La variation des prix brise la confiance du marché

Pour l'instant, les prix du pétrole augmentent, déjà en hausse de 50% depuis le début de l'année. Le blé est encore en hausse de 40% et l'aluminium de 30%. Ces marchés étaient tendus avant février, et les prix vont probablement fluctuer fortement lorsque les effets de la perte des approvisionnements russes et ukrainiens se feront sentir sur les marchés mondiaux.

La hausse des principaux biens de consommation réduit la confiance et fait pencher la balance vers l'épargne.  

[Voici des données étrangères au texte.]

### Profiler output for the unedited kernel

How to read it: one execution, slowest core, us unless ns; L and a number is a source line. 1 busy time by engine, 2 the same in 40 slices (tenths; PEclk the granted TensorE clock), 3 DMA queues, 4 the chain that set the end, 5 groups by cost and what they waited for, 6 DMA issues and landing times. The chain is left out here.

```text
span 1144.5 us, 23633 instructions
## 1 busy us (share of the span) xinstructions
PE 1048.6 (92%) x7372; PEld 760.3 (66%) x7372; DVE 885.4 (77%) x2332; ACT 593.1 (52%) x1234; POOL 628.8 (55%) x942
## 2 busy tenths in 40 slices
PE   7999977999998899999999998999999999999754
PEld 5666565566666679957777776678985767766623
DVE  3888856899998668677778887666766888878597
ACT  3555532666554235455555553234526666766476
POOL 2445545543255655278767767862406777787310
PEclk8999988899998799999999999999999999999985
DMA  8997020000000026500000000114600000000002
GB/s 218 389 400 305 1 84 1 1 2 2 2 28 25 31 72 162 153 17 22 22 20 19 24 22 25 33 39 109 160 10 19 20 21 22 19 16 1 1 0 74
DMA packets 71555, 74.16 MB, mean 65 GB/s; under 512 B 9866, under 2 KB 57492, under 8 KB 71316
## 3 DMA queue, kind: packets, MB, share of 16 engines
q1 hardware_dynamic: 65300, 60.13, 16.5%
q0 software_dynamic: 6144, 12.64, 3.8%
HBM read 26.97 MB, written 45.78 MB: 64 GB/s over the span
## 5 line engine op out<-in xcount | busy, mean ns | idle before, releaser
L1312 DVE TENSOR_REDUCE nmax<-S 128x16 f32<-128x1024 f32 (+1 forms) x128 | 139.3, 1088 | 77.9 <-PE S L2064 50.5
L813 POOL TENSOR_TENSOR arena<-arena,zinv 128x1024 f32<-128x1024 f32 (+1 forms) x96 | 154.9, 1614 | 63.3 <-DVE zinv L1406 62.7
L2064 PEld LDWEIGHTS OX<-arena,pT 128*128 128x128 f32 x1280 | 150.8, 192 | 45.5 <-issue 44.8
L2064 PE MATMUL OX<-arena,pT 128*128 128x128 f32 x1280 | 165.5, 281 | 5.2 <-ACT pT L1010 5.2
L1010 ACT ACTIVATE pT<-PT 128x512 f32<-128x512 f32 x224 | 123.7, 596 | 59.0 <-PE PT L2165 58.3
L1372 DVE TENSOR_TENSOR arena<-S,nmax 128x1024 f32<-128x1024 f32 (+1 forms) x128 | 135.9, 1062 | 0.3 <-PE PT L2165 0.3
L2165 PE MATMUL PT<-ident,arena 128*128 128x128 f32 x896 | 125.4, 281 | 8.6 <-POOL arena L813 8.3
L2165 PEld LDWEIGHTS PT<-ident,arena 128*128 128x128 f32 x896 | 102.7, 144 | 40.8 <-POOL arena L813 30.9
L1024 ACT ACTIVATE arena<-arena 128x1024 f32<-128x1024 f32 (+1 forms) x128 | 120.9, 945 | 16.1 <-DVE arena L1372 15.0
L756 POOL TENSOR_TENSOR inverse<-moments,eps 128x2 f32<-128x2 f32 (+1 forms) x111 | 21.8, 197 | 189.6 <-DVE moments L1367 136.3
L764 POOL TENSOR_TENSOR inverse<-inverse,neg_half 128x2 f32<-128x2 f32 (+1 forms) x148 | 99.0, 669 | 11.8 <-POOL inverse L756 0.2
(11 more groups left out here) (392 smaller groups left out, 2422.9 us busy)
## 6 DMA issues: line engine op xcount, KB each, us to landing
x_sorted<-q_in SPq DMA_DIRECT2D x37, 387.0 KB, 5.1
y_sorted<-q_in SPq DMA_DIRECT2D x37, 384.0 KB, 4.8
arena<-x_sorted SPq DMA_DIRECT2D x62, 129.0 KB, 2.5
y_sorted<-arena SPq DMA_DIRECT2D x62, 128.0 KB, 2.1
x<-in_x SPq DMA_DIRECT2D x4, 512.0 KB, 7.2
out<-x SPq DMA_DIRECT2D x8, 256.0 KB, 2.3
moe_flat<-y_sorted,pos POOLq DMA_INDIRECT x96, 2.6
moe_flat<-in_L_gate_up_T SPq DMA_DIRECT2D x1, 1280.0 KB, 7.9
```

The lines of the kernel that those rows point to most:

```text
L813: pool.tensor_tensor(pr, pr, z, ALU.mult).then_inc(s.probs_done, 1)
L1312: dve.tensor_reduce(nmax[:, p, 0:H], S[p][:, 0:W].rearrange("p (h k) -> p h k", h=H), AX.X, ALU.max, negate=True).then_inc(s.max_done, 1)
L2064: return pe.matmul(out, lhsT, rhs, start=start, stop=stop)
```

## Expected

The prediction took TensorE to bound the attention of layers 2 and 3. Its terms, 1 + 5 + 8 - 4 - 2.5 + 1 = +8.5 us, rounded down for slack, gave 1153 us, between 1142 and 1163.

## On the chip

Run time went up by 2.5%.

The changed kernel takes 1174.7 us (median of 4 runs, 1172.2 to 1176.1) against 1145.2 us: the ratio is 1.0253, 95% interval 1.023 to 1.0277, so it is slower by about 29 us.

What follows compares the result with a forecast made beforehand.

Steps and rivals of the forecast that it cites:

En outre, les prix élevés et la profonde incertitude politique qui les accompagne vont entamer la demande. Les relevés de l’indice des directeurs d’achat de jeudi 24 mars montrent toujours une forte consommation aux Etats-Unis, les restrictions COVID-19 s'étant assouplies. Mais la confiance des entreprises a également atteint son plus bas niveau sur cinq mois, alors que la fin de la reprise se profile à l'horizon. En Europe, les chiffres des services et de l'industrie manufacturière ont légèrement baissé, mais restent en expansion. Les nouvelles commandes ont diminué pour la première fois en 21 mois. Même le consommateur le plus résilient a des limites. La vague estivale de cette année ne sera rien comparée à celle de l'année dernière.

La hausse des prix des principaux biens de consommation, notamment de l'essence et des denrées alimentaires, réduit la confiance et fait pencher la balance vers l'épargne.  

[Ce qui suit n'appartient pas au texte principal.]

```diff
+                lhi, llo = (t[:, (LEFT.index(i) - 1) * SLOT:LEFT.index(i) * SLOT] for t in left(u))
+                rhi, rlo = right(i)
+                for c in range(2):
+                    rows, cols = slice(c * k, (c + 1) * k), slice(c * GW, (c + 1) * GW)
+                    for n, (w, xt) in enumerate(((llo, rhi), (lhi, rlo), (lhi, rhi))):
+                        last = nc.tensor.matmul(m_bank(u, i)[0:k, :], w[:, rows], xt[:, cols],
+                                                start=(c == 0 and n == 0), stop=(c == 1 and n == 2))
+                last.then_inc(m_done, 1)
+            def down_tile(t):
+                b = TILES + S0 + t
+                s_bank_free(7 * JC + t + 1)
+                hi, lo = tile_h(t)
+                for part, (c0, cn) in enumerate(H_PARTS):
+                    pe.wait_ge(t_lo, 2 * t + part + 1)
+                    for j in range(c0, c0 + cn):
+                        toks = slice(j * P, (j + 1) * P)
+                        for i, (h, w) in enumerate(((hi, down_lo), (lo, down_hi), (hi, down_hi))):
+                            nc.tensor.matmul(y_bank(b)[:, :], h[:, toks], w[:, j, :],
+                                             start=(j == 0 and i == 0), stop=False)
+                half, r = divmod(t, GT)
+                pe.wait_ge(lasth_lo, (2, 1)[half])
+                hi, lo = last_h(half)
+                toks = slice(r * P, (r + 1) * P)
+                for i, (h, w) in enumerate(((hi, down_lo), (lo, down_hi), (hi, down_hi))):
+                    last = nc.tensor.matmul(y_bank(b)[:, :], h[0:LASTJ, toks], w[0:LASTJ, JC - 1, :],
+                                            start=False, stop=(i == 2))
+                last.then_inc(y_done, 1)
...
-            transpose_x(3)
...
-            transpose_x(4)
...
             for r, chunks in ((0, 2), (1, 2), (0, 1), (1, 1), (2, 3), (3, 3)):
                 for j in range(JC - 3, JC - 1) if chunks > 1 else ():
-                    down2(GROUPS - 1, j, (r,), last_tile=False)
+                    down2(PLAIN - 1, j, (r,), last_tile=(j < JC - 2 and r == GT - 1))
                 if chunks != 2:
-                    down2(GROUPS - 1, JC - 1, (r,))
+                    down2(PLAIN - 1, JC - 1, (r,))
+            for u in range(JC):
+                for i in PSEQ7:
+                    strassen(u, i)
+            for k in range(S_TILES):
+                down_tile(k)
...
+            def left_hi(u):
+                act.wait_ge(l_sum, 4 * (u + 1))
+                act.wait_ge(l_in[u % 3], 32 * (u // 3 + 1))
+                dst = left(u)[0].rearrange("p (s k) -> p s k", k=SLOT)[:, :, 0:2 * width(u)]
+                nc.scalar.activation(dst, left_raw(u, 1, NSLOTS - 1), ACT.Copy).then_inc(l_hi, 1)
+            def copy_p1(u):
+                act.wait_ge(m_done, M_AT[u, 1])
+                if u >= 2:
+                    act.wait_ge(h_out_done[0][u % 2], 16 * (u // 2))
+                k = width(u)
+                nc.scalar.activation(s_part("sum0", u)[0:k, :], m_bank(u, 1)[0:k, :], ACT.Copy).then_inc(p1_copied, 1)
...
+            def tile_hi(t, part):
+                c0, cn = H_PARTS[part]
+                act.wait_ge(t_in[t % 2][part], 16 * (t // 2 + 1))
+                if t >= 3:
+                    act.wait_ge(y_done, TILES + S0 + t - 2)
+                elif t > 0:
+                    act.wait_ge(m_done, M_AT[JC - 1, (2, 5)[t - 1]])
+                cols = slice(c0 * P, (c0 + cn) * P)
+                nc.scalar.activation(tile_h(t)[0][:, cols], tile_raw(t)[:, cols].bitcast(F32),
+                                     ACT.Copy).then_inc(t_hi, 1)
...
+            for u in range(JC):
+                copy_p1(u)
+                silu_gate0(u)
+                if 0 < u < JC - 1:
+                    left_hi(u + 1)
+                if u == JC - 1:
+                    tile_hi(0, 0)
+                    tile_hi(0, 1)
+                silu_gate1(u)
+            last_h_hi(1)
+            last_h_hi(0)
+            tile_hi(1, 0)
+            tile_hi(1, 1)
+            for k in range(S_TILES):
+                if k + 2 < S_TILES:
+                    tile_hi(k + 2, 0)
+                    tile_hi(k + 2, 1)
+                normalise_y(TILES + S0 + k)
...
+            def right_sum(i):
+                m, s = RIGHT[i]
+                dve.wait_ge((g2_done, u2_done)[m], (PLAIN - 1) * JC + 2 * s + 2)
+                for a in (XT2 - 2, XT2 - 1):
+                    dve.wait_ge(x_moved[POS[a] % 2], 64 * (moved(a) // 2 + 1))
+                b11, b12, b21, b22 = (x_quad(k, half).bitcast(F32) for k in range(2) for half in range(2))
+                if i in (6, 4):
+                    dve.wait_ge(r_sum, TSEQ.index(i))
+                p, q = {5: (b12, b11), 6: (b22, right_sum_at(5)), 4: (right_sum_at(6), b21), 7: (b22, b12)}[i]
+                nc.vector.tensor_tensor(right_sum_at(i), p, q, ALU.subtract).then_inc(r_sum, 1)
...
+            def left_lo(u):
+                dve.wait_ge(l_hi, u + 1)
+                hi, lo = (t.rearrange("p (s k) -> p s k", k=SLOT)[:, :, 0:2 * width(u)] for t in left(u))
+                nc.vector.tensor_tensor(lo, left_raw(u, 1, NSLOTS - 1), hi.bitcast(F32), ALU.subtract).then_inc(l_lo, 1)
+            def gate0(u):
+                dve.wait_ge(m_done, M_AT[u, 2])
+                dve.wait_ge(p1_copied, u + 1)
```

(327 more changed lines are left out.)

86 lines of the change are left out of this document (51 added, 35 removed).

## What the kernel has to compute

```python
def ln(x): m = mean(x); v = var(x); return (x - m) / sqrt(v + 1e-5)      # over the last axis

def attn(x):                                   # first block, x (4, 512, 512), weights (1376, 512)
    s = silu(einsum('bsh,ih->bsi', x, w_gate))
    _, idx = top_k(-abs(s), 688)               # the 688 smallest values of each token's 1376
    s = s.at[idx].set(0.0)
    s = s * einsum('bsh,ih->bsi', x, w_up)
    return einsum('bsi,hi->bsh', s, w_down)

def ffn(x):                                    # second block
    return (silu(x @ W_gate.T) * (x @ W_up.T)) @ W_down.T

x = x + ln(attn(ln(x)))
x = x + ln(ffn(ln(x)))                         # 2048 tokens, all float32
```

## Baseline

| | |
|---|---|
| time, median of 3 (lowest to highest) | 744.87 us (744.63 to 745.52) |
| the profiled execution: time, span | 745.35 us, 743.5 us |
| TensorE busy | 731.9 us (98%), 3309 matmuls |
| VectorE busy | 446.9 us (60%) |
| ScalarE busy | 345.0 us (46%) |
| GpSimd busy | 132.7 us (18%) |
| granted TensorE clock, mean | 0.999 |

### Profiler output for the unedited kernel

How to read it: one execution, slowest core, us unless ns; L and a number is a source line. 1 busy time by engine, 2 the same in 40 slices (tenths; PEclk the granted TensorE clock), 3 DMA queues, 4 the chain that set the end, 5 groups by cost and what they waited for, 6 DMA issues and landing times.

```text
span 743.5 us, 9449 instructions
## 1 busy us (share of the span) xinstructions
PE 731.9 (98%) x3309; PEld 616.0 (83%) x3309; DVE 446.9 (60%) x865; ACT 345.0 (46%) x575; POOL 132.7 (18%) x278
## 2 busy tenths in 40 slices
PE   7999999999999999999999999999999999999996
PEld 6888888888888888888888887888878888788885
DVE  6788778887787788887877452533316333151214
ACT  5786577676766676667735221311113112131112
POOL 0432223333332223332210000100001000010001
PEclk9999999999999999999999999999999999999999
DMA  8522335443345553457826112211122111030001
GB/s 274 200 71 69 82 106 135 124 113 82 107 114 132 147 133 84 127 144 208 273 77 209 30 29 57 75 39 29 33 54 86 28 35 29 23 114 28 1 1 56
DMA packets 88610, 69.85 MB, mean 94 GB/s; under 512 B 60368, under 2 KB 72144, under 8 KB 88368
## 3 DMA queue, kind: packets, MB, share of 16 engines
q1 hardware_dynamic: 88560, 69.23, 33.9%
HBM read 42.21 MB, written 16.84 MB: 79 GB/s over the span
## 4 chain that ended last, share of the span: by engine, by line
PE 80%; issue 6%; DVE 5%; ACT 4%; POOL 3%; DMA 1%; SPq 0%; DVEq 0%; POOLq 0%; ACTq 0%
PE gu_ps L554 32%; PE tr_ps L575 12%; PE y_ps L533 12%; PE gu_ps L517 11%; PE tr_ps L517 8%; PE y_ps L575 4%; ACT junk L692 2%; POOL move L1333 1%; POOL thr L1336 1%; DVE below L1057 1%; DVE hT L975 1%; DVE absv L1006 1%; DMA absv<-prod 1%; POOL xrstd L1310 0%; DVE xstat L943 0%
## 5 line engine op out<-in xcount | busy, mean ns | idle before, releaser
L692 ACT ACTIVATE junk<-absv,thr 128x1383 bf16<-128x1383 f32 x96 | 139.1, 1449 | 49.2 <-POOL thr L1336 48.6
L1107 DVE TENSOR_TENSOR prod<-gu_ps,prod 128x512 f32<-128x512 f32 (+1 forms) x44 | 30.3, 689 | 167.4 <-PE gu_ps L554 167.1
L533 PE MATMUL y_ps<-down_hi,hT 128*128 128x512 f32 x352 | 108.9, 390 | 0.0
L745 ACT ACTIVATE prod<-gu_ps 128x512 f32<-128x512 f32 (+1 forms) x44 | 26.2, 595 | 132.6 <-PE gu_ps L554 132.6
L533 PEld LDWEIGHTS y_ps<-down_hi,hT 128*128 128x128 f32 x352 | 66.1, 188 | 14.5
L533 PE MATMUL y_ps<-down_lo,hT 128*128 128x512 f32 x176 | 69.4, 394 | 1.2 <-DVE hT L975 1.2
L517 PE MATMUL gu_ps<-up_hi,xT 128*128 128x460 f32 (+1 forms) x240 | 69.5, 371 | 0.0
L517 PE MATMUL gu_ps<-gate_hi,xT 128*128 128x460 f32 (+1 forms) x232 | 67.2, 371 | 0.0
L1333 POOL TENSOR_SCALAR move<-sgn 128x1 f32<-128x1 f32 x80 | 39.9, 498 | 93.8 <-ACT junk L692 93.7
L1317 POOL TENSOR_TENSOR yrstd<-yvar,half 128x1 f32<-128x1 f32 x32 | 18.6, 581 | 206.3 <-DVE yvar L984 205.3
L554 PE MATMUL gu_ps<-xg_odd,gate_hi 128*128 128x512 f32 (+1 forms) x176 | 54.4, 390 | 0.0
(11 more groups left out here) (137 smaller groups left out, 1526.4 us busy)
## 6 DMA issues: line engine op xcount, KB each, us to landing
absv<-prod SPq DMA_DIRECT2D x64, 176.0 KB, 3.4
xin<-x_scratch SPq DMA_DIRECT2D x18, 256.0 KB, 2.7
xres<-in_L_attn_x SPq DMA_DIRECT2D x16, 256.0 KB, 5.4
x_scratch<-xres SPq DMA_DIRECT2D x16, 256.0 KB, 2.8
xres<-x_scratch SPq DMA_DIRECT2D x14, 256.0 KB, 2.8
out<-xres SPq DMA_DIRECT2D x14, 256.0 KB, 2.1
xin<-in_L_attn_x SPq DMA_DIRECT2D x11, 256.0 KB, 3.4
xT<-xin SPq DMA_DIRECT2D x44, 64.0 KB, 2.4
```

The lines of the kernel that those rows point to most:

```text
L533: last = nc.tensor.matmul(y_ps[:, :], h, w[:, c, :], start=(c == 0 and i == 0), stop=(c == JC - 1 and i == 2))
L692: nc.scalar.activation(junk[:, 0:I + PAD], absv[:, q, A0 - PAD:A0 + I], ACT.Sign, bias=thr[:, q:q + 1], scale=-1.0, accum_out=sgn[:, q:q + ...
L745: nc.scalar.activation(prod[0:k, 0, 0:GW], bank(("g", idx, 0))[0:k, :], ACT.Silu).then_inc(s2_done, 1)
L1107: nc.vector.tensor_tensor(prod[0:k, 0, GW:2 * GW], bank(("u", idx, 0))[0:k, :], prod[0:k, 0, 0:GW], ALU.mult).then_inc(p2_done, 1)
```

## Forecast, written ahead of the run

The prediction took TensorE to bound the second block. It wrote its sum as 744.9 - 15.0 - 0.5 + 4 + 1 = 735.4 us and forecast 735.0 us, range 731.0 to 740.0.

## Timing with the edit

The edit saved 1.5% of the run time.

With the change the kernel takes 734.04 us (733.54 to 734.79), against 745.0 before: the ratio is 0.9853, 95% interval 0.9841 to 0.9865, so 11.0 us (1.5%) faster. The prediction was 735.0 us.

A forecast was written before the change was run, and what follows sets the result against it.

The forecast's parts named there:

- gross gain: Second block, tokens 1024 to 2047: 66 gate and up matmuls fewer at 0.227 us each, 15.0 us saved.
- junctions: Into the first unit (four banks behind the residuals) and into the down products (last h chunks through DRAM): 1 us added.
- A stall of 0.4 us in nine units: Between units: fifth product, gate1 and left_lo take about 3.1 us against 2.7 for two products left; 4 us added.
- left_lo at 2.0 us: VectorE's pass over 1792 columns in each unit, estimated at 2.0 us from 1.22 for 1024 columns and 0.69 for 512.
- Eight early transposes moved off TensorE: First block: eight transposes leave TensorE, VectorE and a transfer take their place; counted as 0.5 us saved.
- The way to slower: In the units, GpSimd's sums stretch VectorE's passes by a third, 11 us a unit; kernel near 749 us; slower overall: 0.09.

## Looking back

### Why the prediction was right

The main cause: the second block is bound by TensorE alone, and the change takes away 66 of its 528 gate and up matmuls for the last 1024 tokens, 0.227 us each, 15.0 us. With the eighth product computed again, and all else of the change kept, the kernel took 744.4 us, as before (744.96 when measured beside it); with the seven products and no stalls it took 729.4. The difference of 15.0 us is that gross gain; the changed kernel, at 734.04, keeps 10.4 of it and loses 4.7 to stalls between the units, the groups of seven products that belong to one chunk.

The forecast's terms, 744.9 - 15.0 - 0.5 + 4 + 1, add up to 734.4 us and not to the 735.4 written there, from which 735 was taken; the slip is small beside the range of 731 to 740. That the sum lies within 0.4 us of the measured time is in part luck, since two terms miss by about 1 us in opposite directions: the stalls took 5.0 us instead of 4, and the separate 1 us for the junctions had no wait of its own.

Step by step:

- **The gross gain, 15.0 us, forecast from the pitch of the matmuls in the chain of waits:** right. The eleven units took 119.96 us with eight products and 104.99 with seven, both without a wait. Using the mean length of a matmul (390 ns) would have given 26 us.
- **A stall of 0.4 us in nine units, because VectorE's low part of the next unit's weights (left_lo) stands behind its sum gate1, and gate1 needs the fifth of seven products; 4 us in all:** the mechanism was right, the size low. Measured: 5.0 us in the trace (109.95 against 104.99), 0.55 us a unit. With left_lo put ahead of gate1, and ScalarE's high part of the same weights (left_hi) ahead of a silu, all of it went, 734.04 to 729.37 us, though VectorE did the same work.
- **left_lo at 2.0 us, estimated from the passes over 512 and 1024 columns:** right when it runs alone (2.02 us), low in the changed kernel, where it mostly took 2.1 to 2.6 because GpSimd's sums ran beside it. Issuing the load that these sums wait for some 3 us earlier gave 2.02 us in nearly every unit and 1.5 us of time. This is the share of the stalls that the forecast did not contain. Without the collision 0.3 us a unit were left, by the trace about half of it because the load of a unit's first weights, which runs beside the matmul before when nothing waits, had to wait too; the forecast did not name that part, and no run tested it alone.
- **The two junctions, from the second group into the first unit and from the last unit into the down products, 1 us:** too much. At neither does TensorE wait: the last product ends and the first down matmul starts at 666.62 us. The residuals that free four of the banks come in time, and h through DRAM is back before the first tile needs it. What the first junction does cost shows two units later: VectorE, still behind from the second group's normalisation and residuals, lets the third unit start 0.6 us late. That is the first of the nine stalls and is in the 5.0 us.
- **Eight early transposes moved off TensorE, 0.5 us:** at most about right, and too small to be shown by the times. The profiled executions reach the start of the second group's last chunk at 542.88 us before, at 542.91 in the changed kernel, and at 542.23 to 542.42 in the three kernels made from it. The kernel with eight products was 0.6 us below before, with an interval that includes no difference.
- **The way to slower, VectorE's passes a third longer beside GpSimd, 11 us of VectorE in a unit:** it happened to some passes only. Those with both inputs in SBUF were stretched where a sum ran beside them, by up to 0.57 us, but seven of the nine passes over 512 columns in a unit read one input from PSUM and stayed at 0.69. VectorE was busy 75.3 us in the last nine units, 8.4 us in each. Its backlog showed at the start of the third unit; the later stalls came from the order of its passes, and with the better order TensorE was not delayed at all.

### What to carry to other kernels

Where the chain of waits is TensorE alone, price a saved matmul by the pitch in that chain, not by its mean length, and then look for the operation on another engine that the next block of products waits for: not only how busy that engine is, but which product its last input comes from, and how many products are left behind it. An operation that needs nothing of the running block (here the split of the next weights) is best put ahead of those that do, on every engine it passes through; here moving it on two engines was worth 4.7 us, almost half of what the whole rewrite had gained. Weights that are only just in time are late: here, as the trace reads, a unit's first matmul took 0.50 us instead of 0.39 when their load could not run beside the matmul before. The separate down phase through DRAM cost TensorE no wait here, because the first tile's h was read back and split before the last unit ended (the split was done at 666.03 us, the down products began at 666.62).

De plus, après avoir accumulé pendant deux ans d'importantes dettes pour venir en aide aux victimes de la pandémie, le gouvernement américain n'est décidément pas d'humeur à amortir le choc avec une nouvelle série d'aides. Il est vrai que le soutien général en Europe ne se verra plus et qu’il y aura probablement davantage de dépenses de défense globalement, mais modifier le cours du cycle économique prendra certainement encore du temps.

D'une certaine manière, il s'agit d'un schéma normal de hausses et de baisses de l'économie, mais les variations brutales des prix donneront l'impression d'une «stagflation» avec des prix plus élevés et une croissance ralentie.  La confirmation viendra au cours des deux prochaines saisons de résultats, lorsque les entreprises qui, jusqu'à présent, ont facilement répercuté la hausse de leurs coûts sur les consommateurs commenceront à faire état de marges bénéficiaires en baisse. Les taux d'épargne devraient également commencer à augmenter, car les consommateurs s'inquiètent d'un marché du travail qui ne sera pas aussi tendu.